Silicic melt evolution in the early Izu-Bonin arc recorded in detrital zircons

碎屑锆石记录的早期伊豆-小笠宁岛弧硅质熔体演化

• 批准号: 1558830
• 负责人: Andrew Barth
• 金额: $ 10.1万
• 依托单位: Indiana University
• 依托单位国家: 美国
• 项目类别: Standard Grant
• 财政年份: 2016
• 资助国家: 美国
• 起止时间: 2016-05-01 至 2019-12-31
• 项目状态: 已结题
• 来源: https://www.nsf.gov/awardsearch/showAward?AWD_ID=1558830&HistoricalAwards=false
• 关键词: Silicic; melt; evolution; early; Izu

Understanding the movement of tectonic plates across Earth's surface and the eventual return of these plates to the interior of our planet is central to our knowledge of Earth and its natural hazards such as earthquakes, tsunamis, and volcanic eruptions. This research focuses on understanding the formation, growth and eventual demise of volcanoes that mark the process of subduction, where tectonic plates return to Earth's interior. Minerals recovered from deep beneath the western Pacific Ocean floor by the International Ocean Discovery Program will be examined to decipher the history of volcano growth above an evolving subduction zone. The goals of the research are to use the chemistry of these minerals, called zircons, to better understand the life cycle of volcanoes, especially the timing of explosive volcanic eruptions. This research involves strong integration of research and education by involving undergraduate university students both in the laboratory and in field-based research projects at similar ocean floor volcanic systems that are now exposed on land in the Sierra Nevada mountains in the western United States. The goal of this study is to better understand the generation of silicic melts in a new and evolving intra-oceanic volcanic arc by searching for petrologic links between silicic volcanism and tonalitic arc plutonism and using this to better understand the evolution of the related magmatic processes through time. The primary goal of the research is to test whether (or to what extent) detrital zircons in drill cores, recovered by the International Ocean Drilling Program Expedition 351 and other legacy ocean drilling cores from a relatively primitive oceanic arc setting, record the regional and/or secular variation in silicic melts that crystallized magmatic zircon. Geochronology and trace element geochemistry of the zircons will allow comparisons between the thermal and melt chemical evolution recorded by arc-derived detrital zircons and by igneous zircons recovered in dredge samples of contemporaneous arc tonalite. This study will also generate an internally-consistent database of geochemical parameters for arc-derived zircons from a compositional range of marine arcs that will be useful for comparative zircon provenance studies, as these studies evolve to more commonly include key geochemical provenance indicators.
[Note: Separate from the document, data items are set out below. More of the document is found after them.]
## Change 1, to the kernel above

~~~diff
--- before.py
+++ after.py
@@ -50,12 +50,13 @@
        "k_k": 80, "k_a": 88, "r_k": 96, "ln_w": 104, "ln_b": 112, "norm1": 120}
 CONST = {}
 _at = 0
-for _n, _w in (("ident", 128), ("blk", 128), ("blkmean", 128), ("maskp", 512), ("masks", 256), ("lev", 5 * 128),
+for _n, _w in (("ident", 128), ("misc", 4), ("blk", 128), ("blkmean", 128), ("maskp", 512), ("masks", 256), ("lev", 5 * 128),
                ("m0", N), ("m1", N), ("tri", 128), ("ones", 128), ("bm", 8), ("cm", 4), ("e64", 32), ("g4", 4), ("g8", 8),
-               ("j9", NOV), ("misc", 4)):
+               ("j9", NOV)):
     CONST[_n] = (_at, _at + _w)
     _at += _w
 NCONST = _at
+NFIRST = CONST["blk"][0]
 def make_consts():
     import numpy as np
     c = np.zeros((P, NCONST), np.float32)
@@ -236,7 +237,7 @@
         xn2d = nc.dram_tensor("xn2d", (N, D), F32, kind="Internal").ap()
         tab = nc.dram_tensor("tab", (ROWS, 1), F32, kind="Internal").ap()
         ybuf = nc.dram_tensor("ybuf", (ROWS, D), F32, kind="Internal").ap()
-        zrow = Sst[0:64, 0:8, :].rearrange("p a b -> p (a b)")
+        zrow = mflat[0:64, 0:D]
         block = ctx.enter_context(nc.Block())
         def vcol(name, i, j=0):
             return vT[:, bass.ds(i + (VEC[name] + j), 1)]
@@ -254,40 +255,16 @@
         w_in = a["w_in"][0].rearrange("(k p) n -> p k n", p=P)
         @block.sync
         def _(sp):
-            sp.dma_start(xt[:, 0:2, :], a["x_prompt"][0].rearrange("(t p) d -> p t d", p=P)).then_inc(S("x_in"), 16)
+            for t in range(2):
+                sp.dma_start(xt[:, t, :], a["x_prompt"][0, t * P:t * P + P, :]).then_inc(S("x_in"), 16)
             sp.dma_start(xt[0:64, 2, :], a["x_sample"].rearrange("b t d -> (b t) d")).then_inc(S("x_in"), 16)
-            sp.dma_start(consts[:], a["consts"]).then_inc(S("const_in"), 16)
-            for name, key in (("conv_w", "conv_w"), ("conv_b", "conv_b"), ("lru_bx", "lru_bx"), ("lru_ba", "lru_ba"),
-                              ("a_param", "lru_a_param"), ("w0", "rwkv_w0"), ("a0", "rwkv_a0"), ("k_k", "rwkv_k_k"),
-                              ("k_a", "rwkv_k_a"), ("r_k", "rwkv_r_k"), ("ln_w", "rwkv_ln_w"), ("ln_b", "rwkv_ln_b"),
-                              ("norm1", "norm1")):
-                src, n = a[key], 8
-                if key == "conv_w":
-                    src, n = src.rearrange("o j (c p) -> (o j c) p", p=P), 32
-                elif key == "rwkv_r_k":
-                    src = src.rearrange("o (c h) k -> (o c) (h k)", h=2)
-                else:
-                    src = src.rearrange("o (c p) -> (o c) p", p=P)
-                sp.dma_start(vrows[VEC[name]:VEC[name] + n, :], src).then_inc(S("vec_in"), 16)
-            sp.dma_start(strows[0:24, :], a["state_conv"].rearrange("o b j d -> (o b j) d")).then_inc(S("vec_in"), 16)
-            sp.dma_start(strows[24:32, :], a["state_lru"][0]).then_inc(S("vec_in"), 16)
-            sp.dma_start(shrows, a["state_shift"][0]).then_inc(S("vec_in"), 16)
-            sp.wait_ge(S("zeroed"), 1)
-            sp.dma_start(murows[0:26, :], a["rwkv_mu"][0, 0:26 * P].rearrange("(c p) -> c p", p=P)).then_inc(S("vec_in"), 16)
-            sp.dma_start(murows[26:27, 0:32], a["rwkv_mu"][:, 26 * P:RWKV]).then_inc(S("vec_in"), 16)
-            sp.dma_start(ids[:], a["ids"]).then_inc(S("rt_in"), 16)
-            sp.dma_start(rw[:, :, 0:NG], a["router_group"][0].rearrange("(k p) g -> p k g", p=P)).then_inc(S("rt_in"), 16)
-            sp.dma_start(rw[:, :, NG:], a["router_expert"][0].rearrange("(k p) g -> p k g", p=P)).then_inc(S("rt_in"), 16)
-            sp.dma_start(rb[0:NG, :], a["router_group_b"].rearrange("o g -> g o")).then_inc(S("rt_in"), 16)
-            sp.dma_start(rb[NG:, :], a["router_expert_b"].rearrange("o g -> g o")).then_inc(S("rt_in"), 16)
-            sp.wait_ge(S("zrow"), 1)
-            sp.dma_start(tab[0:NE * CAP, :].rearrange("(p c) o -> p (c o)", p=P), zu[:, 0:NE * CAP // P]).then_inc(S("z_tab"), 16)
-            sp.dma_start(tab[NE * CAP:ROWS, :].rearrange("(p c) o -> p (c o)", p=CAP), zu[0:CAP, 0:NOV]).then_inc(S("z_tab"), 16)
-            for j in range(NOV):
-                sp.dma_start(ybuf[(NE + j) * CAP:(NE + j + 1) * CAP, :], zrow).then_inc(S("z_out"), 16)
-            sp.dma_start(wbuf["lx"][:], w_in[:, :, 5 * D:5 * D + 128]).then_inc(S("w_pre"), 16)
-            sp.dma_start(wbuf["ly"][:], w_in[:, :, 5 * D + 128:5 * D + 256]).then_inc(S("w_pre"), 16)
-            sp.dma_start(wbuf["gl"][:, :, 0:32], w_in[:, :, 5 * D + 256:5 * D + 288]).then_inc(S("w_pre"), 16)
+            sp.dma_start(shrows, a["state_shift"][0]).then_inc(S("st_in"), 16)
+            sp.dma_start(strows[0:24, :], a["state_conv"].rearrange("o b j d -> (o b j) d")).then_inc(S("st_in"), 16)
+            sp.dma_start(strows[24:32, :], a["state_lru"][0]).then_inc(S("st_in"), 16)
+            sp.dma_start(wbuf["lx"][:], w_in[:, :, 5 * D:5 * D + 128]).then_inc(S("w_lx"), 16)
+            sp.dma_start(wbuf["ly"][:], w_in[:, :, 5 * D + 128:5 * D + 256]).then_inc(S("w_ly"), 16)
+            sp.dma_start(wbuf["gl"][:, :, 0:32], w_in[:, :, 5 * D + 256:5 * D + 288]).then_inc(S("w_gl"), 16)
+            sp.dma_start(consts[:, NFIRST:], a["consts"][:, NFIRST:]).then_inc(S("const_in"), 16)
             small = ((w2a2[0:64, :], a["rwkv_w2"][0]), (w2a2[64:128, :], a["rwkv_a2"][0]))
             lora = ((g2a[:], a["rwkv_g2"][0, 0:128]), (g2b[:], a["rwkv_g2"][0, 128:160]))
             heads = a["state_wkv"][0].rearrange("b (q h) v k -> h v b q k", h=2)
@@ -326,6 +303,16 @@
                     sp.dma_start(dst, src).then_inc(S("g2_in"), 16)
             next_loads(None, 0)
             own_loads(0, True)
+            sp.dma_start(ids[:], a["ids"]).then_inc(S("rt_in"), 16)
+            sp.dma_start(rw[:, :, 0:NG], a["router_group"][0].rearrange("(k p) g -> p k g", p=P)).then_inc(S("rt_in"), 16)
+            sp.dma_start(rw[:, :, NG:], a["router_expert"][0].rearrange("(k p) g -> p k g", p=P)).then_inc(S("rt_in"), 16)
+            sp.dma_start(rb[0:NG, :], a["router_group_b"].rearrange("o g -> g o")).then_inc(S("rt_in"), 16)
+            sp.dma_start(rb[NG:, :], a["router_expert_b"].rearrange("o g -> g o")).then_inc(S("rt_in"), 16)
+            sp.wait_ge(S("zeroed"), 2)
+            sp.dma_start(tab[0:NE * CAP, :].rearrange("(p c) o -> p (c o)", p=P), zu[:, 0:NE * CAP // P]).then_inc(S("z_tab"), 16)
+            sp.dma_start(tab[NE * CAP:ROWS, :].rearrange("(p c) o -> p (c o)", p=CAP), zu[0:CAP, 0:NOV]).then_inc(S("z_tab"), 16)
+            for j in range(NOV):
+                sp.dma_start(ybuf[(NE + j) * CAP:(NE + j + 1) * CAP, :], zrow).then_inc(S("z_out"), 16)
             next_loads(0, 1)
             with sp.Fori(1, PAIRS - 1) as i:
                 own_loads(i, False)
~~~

了解构造板块穿过地球表面的运动以及这些板块最终返回地球内部的过程，是我们了解地球及其地震、海啸和火山喷发等自然灾害的核心。这项研究的重点是了解标志着俯冲过程的火山的形成、增长和最终消亡，在俯冲过程中，构造板块回到地球内部。将对国际海洋发现计划在西太平洋海底深处发现的矿物进行研究，以破译俯冲演化带上方火山生长的历史。这项研究的目的是利用这些被称为锆石的矿物的化学成分，更好地了解火山的生命周期，特别是火山爆发的时间。这项研究涉及研究和教育的紧密结合，让本科生参与实验室和类似海底火山系统的实地研究项目，这些火山系统现在暴露在美国西部内华达山脉的陆地上。这项研究的目的是通过寻找硅质火山作用和英云闪长岩弧深成作用之间的岩石学联系，并利用这一联系来更好地理解相关岩浆过程随时间的演化，从而更好地理解在新的和不断演变的大洋内火山弧中硅质熔融的产生。这项研究的主要目标是测试国际大洋钻探计划351和其他传统大洋钻探岩芯从相对原始的洋弧环境中发现的钻探岩芯中的碎屑锆石是否(或在多大程度上)记录了结晶岩浆锆石的硅质熔体中的区域和/或长期变化。锆石的地质年代学和微量元素地球化学可以比较弧源碎屑锆石记录的热化学演化和熔融化学演化，以及在同时代弧状英云闪长岩挖矿样品中发现的火成锆石。这项研究还将从一系列海洋弧形成分中为弧源锆石生成一个内部一致的地球化学参数数据库，这将有助于比较锆石源区的研究，因为这些研究已发展到更普遍地包括关键的地球化学源区指标。